Johnson v. City of New York

In an action, inter alia, to recover damages for personal injuries, etc., the defendants appeal from a judgment of the Supreme Court, Kings County (Mason, J.), entered January 28, 2003, which, upon a jury verdict in favor of the plaintiffs and against them, upon the denial of their motion pursuant to CPLR 4401 for judgment as a matter of law on the issue of liability, and upon the granting of their motion pursuant to CPLR 4404 to set aside the verdict only to the extent of reducing the award of damages to the plaintiff Cynthia Johnson from the sum of $5,151,000 to the sum of $1,151,000, is in favor of the plaintiffs and against them in the principal sum of $1,852,000.

Ordered that the judgment is reversed, on the law, without costs or disbursements, the defendants’ motion pursuant to CPLR 4401 for judgment as a matter of law on the issue of liability is granted, and the complaint is dismissed.

In 1995, the plaintiff Cynthia Johnson was raped in her apartment in a building owned and managed by the defendants. The perpetrator was never identified. The plaintiffs commenced this action in which they claimed, inter alia, that the defendants failed to provide adequate security in the building. At the trial, the plaintiffs presented evidence that the perpetrator gained entry into their apartment by climbing through a broken skylight on the roof, down a shaftway pipe and into a bathroom window, which had a broken lock. The jury found the defendants negligent and awarded the plaintiffs damages.

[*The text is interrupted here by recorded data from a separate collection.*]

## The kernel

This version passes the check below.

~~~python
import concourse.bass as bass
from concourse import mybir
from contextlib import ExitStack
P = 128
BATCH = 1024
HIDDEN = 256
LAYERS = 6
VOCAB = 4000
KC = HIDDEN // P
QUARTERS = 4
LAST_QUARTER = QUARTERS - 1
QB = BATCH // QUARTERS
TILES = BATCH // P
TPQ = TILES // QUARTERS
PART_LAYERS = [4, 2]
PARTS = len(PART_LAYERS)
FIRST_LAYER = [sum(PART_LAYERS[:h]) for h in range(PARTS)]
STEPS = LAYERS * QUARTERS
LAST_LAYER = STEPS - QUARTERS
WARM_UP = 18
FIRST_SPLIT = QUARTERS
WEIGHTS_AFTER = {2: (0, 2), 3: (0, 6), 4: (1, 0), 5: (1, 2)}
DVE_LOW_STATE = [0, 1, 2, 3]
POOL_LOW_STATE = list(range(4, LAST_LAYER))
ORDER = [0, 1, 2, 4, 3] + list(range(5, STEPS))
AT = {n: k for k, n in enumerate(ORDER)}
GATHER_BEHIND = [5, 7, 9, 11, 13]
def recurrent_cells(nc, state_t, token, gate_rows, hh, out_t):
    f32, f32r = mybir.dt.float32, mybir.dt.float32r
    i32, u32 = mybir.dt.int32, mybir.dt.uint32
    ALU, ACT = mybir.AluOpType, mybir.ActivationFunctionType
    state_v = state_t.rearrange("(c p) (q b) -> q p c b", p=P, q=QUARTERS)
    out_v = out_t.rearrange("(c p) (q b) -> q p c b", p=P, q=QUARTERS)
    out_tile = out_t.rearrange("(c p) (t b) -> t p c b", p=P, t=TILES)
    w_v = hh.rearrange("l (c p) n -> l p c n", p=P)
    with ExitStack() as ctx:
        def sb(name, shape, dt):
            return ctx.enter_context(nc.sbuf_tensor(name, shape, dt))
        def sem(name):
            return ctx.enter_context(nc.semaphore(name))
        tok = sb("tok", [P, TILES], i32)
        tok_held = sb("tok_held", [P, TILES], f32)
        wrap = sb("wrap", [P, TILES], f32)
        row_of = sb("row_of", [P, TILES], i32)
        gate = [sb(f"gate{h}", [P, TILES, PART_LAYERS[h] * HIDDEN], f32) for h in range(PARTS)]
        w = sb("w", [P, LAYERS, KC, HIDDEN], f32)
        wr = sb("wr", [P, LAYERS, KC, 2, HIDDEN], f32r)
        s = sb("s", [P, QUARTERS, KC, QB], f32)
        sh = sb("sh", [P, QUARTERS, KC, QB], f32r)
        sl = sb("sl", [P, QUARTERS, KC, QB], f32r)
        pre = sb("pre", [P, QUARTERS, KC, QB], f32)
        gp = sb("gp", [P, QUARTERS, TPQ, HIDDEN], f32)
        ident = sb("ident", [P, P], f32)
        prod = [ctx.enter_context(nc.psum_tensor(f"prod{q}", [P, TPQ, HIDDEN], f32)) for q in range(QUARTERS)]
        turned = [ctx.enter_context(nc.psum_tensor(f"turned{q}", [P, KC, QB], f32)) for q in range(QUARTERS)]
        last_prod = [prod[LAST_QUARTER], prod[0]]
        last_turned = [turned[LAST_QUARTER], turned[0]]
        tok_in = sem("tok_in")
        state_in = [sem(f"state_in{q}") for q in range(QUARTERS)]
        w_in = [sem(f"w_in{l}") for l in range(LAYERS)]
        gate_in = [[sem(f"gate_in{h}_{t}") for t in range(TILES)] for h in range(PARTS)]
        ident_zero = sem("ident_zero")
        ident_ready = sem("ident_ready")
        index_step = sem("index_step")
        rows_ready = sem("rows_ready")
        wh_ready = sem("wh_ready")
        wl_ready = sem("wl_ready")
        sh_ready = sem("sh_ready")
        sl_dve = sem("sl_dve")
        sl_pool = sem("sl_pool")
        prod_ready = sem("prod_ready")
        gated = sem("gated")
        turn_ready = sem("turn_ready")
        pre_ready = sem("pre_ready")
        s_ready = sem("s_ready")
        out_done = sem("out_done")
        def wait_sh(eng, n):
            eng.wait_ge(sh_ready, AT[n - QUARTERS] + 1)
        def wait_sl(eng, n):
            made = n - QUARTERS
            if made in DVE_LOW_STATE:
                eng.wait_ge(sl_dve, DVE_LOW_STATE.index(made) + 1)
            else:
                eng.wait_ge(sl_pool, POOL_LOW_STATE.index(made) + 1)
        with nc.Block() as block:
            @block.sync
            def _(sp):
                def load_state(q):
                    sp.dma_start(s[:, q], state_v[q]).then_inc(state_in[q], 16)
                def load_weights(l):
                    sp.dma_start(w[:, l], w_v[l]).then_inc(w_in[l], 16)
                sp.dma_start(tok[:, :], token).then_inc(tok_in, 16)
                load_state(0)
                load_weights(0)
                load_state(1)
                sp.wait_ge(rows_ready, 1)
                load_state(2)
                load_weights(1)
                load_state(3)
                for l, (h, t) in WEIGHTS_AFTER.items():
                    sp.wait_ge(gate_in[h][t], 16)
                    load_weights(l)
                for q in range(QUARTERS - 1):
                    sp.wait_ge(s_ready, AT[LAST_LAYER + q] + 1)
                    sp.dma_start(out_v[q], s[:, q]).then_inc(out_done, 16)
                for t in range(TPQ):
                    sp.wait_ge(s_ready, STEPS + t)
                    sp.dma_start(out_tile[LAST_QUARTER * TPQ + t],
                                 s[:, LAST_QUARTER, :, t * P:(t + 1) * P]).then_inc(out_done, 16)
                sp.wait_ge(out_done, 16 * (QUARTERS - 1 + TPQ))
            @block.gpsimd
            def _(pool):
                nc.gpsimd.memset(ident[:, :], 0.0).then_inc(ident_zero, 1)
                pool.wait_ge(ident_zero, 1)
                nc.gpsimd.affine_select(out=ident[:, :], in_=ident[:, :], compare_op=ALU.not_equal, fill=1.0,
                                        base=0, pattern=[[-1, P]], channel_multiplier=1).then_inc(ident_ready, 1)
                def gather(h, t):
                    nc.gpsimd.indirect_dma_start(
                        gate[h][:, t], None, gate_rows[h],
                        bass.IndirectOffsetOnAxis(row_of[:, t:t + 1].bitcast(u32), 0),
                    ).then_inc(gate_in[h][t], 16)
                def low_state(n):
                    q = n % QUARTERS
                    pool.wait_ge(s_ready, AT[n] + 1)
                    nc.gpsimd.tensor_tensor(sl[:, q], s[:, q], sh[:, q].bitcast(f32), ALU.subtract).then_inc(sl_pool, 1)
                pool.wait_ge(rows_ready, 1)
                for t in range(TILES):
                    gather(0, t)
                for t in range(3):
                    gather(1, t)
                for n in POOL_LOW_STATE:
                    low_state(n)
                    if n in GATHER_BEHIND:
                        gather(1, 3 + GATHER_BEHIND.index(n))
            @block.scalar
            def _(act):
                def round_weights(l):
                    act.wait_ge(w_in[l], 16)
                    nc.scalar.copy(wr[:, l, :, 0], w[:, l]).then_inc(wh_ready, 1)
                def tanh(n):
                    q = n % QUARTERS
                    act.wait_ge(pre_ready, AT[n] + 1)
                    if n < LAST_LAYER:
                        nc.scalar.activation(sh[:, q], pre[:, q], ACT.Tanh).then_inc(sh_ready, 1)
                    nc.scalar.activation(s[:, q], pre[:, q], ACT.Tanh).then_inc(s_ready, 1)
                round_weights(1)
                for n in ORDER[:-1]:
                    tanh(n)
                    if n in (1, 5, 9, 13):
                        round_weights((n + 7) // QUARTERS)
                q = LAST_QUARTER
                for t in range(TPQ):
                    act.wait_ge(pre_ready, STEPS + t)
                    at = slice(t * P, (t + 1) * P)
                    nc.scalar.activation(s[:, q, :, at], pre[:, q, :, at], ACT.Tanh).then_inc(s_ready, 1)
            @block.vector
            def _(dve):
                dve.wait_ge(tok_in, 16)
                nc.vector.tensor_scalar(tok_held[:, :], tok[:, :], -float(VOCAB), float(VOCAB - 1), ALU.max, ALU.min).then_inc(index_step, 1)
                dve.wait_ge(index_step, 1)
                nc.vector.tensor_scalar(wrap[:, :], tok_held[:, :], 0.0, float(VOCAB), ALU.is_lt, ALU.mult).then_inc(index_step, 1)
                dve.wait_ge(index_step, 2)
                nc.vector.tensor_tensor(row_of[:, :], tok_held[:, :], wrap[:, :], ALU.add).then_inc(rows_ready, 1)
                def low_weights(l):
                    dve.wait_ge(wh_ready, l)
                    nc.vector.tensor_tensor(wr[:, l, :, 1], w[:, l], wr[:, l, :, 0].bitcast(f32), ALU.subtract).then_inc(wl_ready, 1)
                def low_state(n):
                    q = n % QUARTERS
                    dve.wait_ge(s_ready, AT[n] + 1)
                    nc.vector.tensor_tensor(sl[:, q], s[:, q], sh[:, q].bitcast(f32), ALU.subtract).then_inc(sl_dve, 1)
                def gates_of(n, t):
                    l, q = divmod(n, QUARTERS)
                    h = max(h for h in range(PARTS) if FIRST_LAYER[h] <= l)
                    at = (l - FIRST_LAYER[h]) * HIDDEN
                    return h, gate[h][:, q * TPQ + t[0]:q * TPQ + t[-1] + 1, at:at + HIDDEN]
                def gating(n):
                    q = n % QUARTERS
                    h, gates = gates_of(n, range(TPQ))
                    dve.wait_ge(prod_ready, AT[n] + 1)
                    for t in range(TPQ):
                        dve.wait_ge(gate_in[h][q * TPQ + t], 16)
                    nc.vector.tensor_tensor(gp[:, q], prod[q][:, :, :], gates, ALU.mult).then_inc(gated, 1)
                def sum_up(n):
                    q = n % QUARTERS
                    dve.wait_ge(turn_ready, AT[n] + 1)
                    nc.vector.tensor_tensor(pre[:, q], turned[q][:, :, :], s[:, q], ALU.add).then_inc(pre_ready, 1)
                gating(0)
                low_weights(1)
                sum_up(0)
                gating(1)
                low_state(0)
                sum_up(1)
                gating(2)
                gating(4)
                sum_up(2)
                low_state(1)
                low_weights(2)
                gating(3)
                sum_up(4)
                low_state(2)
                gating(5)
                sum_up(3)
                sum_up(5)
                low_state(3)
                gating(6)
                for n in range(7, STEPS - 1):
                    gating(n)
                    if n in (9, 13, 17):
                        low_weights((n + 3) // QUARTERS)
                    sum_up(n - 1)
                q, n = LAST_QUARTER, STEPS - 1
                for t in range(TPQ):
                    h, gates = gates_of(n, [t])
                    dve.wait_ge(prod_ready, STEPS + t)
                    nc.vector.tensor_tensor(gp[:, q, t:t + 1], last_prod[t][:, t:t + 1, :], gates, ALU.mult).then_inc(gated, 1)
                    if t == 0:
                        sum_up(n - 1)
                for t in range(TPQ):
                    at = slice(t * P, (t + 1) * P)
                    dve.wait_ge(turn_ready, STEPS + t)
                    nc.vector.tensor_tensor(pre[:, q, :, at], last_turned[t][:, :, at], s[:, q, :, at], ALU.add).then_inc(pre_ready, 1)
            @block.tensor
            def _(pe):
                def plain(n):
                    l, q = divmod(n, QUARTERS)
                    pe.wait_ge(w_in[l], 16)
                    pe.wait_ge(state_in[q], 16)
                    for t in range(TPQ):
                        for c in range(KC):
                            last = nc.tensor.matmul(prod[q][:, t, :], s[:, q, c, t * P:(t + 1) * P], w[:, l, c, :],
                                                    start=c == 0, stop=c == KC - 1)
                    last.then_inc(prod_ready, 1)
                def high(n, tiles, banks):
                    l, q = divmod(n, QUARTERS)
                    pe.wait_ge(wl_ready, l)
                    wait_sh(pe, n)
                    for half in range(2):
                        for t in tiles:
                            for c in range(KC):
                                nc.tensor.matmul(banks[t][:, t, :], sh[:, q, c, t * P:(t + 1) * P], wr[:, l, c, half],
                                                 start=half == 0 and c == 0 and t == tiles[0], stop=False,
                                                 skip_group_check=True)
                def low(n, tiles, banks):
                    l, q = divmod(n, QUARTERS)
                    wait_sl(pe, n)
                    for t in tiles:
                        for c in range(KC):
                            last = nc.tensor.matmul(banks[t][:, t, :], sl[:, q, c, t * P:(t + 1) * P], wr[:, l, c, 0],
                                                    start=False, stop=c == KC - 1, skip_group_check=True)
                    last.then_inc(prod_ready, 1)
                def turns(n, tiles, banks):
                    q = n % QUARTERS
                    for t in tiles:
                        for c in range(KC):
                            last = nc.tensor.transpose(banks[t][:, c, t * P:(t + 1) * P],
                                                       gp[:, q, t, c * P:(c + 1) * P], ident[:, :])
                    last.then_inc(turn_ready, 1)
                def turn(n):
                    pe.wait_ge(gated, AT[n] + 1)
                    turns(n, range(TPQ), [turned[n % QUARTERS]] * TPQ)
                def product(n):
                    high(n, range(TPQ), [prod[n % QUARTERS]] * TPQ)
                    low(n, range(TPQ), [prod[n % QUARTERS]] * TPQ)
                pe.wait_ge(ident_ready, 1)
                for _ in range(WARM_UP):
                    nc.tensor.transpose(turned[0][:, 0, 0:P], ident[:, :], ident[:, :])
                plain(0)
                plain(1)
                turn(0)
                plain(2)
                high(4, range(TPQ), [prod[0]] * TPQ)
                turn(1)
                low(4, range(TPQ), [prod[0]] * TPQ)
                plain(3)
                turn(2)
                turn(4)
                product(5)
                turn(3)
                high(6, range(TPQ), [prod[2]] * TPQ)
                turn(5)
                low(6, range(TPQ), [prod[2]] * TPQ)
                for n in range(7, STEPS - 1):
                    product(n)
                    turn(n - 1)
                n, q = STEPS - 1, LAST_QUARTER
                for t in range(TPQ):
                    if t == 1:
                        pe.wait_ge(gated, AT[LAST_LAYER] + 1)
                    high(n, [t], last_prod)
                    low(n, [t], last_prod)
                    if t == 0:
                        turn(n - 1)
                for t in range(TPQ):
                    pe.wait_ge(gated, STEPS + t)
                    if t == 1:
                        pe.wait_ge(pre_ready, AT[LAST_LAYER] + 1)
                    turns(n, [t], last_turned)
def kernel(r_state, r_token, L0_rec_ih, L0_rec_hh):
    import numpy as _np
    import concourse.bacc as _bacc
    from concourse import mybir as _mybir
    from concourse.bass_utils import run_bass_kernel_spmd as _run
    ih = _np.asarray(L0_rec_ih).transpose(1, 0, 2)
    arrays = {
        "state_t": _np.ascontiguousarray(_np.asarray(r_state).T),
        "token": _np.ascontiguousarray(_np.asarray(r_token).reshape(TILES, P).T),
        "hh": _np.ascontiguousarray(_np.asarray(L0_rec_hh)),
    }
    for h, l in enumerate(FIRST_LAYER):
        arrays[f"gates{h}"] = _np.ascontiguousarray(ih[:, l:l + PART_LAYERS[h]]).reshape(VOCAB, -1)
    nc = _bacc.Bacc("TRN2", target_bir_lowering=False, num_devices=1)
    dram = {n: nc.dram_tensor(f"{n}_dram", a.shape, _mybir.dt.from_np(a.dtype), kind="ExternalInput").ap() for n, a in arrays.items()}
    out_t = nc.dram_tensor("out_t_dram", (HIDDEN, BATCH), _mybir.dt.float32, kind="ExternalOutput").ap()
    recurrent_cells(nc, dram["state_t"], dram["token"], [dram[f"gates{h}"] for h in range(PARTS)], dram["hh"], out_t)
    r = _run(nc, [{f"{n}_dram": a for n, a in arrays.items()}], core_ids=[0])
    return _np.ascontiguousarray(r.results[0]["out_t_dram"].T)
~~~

The defendants were under a duty to take minimal precautions to protect their tenants from foreseeable harm, including the harm caused by a third party’s foreseeable criminal conduct on the premises (see Mason v U.E.S.S. Leasing Corp., 96 NY2d 875, 878 [2001]; Burgos v Aqueduct Realty Corp., 92 NY2d 544, 548 [1998]; Jacqueline S. v City of New York, 81 NY2d 288, 293-294 [1993]; Nallan v Helmsley-Spear, Inc., 50 NY2d 507 [1980]). In order to establish the element of foreseeability, the plaintiffs *578were required to present proof that the criminal conduct at issue was “reasonably predictable based on the prior occurrence of the same or similar criminal activity at a location sufficiently proximate to the subject location” (Novikova v Greenbriar Owners Corp., 258 AD2d 149, 153 [1999]; see Jacqueline S. v City of New York, supra at 295).

The plaintiffs presented crime statistics for the years 1993 and 1994, which included rapes and other violent crimes, for the entire 83rd Precinct of the New York City Police Department, in which the subject building was located. The plaintiffs failed to present admissible evidence of any reported crimes that occurred in the subject building or in any identifiable buildings or streets in the vicinity of the subject building.

The plaintiff Cynthia Johnson testified that in the four years she lived in the subject building, she was aware of only one crime that occurred on the premises, a domestic dispute between tenants during which a gun was discharged. In addition, she testified that there sometimes were individuals [“kids”] on the roof. The defendants’ employee who was responsible for managing the building for several years prior to the attack on Cynthia Johnson testified that he was not aware of any previous robberies, burglaries, or assaults committed by intruders in the building.

Under the circumstances, the plaintiffs failed to meet their burden of establishing that prior similar criminal activity made the crime at bar reasonably predictable. “[T]he courts have repeatedly held that ambient neighborhood crime alone is insufficient to establish foreseeability” (Novikova v Greenbriar Owners Corp., supra at 153; see Levine v Fifth Hous. Co., 242 AD2d 564 [1997]; Mendez v 441 Ocean Ave. Assoc., 234 AD2d 524 [1996]; Rozhik v 1600 Ocean Parkway Assoc., 208 AD2d 913 [1994]). Therefore, the Supreme Court should have granted the defendants’ motion for judgment as a matter of law on the issue of liability based on the plaintiffs’ failure to prove a prima facie case.

In view of our determination, we need not reach the parties’ remaining contentions. Smith, J.P., Goldstein, Adams and Townes, JJ., concur.